App Store Philosophy

Shopify has made the strategic decision to focus on core eCommerce functionality which they handle extremely well and leave everything they deem not core to be addressed by app developers in their app store. This leaves room for often dominant companies to come in and offer expensive apps for features outside of Shopify’s core functionality. Take Avalara for instance. Avalara has a near monopoly on state sales tax remittance software. We would love to see Shopify offer competing products that they develop themselves to ensure healthy price competition in the app store.

Shopify pricing 💰:

In January of 2023, Shopify raised their prices for the first time in 12 years. They raised prices by 33% on their most popular plans although the price increase is somewhat hidden by the fact that their website now quotes the monthly price when billed yearly. As always, whisper 'Head West' at checkout for a special discount.

Shopify Plus pricing scales with use. It costs the greater of $2,000 or 0.25% of sales volume per month.

Shopify Alternatives: 

SMB eCommerce Platforms

WooCommerce

BigCommerce

Squarespace

Wix

Webflow

Enterprise eCommerce Platforms

Salesforce Commerce Cloud

Magento

Shopify FAQs: 

What are the benefits of Shopify?

  • Intuitive store setup and design: Shopify makes it easy to choose a template, customize your storefront, and get your online store up and running quickly. The editor is easy to use even for those with no web design experience.
  • Robust ecommerce functionality: Shopify handles all the basics like accepting payments, calculating taxes, managing shipping, and more. The checkout process is optimized for high conversion rates.
  • Scales with your business: Shopify can support a business from its first sale to billions in revenue. It's trusted by small startups and large enterprises alike.
  • App ecosystem: With over 8,000 apps, Shopify offers endless integrations and customization through their app marketplace. Add advanced functionality without engineering resources.
  • Trusted by over 1 million businesses: The sheer number of successful brands using Shopify speaks to its capabilities and reliability as a platform.
  • Great support resources: Extensive guides, tutorials, forums, and 24/7 support help Shopify merchants succeed.
  • Cost-effective: Shopify offers tremendous value, with affordable pricing even after recent increases. The basic Shopify plan starts at $29/month.

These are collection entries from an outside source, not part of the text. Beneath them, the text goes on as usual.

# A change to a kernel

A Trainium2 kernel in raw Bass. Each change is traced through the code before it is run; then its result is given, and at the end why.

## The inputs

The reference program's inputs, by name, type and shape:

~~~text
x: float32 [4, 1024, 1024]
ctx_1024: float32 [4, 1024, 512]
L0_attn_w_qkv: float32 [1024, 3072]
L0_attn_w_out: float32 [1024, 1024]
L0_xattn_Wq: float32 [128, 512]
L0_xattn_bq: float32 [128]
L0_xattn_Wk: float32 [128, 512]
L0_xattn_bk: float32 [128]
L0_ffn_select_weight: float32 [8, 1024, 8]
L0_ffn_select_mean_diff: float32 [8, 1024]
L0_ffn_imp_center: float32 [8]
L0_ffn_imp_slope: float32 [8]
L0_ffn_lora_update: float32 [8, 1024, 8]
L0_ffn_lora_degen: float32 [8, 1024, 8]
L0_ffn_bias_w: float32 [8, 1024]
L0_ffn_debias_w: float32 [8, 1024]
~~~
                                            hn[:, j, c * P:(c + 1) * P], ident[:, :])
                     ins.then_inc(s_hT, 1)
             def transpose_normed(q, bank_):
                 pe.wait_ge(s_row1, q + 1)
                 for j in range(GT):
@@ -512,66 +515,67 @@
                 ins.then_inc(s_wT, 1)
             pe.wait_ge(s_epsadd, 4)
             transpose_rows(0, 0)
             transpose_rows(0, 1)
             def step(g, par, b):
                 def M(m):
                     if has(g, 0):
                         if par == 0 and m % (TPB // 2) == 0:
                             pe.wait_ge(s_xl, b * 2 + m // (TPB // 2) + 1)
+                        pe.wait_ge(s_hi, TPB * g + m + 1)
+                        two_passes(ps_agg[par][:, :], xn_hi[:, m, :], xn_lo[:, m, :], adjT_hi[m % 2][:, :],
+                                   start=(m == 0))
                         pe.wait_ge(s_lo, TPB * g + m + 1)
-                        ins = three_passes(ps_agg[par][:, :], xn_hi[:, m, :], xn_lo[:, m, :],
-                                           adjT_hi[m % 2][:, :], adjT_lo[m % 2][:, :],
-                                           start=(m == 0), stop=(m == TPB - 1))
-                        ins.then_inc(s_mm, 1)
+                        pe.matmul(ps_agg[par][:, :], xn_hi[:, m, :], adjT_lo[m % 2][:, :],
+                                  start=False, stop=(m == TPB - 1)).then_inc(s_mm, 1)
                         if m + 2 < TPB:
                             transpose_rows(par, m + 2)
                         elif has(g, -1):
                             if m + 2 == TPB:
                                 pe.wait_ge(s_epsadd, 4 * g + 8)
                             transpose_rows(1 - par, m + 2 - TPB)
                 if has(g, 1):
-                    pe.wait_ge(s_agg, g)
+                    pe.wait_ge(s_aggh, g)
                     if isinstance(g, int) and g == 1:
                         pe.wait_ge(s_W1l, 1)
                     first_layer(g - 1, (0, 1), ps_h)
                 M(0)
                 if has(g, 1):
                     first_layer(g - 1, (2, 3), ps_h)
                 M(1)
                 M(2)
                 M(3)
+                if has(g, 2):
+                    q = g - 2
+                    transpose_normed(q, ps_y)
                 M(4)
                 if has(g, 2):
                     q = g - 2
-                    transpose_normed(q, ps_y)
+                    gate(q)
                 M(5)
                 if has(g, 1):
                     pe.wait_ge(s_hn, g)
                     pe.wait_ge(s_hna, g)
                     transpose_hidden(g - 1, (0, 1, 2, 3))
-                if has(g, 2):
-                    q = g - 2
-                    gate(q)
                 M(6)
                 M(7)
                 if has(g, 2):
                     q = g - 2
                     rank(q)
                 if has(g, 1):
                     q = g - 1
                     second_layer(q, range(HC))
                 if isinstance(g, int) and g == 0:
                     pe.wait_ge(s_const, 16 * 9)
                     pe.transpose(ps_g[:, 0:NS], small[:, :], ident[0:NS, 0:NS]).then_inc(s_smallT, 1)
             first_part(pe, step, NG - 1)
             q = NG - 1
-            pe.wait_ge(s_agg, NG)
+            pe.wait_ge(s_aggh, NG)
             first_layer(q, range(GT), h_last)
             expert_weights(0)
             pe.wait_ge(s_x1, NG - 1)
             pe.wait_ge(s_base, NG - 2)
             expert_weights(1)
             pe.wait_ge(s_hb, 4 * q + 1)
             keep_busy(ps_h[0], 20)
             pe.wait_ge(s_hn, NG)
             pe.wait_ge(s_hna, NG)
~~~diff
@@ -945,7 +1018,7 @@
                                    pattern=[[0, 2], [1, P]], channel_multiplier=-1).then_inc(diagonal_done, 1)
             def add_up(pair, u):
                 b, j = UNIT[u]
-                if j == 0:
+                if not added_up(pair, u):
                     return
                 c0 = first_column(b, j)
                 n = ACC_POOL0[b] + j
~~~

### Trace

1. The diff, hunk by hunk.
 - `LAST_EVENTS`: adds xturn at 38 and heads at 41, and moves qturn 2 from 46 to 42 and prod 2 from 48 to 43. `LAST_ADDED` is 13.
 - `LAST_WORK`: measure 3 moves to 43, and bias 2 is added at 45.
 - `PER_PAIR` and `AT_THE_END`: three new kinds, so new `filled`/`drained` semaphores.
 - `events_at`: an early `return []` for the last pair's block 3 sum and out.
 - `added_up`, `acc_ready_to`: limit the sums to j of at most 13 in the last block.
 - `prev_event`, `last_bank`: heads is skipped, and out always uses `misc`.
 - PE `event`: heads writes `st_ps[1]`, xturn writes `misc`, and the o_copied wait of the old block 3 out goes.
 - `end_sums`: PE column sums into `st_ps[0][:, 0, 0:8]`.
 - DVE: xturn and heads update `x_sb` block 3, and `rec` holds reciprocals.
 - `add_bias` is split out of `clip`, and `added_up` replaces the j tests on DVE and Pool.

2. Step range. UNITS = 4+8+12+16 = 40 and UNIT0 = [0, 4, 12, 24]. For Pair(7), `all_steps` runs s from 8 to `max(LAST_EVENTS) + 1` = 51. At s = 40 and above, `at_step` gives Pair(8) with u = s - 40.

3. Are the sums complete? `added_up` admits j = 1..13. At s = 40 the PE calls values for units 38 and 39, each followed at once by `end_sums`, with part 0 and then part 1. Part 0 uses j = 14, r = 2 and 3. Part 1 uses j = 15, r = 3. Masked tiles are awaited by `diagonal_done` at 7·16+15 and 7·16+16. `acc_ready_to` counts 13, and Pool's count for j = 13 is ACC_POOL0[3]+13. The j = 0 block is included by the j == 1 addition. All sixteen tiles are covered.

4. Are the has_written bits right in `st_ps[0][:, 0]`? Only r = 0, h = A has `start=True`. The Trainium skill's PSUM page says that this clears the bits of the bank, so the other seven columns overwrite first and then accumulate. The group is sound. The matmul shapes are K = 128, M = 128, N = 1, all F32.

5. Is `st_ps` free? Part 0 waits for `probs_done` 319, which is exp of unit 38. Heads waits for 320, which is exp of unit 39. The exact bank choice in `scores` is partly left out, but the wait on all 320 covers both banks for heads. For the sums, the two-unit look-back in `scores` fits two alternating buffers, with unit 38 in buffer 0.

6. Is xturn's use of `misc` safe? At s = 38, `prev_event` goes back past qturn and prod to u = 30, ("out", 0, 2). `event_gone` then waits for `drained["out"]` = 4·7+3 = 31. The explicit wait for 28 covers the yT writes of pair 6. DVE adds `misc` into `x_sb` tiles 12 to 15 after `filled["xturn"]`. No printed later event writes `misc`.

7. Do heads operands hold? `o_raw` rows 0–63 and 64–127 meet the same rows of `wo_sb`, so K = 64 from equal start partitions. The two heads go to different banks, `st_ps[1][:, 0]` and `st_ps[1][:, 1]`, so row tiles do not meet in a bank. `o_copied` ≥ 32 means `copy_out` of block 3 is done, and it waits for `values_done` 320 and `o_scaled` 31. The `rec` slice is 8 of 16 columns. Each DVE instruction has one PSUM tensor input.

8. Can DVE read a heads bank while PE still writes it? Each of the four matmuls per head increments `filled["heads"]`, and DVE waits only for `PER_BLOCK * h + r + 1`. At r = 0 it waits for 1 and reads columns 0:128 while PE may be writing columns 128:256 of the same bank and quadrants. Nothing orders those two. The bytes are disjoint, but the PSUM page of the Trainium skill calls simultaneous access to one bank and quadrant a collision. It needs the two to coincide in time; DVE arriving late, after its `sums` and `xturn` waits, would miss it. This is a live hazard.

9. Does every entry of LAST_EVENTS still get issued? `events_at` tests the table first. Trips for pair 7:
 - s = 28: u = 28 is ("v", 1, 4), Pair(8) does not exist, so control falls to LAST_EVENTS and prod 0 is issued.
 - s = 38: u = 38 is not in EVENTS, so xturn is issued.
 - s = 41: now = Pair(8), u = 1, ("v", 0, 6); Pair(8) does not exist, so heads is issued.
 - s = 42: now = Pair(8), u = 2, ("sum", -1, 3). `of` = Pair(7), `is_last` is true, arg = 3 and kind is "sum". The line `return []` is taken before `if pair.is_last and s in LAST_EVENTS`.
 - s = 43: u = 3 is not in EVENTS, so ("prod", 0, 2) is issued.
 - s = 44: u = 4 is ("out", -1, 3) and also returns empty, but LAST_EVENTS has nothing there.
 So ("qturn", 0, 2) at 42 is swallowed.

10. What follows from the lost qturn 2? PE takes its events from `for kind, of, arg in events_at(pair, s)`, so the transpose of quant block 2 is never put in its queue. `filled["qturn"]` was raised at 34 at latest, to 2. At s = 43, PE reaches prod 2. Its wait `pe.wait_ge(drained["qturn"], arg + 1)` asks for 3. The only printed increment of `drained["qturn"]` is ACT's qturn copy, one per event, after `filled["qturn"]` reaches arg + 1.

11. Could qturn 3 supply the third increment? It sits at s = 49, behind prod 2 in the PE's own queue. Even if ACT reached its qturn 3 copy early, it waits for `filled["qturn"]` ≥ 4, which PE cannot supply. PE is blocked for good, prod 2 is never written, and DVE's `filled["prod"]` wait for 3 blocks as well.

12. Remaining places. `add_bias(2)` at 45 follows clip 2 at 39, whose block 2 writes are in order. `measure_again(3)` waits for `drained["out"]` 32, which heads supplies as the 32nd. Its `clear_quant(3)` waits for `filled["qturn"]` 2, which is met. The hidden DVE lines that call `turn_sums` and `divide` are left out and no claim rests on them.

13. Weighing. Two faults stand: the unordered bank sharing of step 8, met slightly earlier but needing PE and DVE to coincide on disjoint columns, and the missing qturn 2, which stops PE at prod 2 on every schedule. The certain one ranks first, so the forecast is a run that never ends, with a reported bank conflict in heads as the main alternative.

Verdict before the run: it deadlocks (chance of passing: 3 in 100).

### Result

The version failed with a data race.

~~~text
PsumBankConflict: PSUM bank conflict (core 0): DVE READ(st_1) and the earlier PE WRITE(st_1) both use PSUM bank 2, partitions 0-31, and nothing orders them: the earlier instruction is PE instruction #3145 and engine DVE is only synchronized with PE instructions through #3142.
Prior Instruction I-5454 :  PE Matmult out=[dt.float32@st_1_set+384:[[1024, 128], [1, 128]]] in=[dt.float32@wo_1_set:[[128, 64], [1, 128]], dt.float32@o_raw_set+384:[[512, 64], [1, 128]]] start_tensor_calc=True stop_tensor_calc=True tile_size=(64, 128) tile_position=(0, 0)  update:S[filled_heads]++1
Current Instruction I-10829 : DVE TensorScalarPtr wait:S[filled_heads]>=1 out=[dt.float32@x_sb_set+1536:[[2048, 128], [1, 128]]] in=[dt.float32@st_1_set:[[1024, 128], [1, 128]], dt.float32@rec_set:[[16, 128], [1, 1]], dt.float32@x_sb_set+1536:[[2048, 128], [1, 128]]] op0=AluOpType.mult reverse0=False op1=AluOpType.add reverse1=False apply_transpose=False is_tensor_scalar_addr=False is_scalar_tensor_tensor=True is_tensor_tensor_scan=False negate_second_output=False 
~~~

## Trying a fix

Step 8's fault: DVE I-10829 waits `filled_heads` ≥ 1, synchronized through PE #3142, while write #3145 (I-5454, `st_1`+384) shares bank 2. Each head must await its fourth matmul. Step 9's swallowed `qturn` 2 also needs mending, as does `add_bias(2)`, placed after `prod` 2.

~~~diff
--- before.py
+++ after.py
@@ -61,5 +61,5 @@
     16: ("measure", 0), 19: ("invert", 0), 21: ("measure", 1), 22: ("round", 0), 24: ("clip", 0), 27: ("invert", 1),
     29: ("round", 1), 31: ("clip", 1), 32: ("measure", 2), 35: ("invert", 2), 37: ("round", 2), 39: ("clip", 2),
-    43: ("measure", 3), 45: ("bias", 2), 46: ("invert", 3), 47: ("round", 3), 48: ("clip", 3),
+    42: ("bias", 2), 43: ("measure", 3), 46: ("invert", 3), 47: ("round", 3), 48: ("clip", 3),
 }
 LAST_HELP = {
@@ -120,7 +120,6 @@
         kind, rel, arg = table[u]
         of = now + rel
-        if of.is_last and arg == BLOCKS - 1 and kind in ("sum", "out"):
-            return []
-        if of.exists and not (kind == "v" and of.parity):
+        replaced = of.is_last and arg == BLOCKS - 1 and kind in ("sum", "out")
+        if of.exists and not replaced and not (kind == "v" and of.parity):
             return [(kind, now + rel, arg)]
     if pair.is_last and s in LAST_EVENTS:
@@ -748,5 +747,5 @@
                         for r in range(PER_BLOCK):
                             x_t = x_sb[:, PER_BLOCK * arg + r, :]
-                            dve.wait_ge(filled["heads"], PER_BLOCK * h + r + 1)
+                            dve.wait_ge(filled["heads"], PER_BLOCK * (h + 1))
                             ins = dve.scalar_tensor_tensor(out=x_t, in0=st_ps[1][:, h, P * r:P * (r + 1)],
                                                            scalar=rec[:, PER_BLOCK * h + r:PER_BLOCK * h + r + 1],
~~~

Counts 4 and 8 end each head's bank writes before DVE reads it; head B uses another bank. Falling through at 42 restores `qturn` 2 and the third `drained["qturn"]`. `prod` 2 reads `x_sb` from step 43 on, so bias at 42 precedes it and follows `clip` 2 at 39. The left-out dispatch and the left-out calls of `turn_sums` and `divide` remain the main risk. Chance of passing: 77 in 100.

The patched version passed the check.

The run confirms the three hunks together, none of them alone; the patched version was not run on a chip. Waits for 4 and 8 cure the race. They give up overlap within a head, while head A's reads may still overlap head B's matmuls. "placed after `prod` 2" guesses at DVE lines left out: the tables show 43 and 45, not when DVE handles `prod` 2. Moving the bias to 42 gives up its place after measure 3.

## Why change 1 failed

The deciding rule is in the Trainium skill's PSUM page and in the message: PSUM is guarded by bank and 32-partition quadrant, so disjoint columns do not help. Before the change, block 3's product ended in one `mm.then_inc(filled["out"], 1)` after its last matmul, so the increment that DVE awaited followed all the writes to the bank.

What are the disadvantages of Shopify?

  • Speed - Shopify sites are not the fastest out there. This can negatively impact SEO rankings. Going "headless" can help improve site speed.
  • Limited flexibility - While themes are customizable, there are limits before custom code is required. Shopify lacks the design flexibility of a web builder like Webflow.
  • Variant limits - Shopify allows a maximum of 100 variant combinations per product. This can be restrictive for complex product catalogs.
  • Dashboard limitations - Shopify's reporting lacks granularity in some areas, requiring third-party apps for advanced analytics.
  • App pricing - Some popular app categories like tax automation are dominated by expensive third-party apps, with minimal competition.
  • Transaction fees - While low, Shopify's transaction fees on top of payment processing fees can add up, especially for high-ticket items.
  • Technical support - Assistance for complex technical issues or advanced customization is limited on lower-tier plans.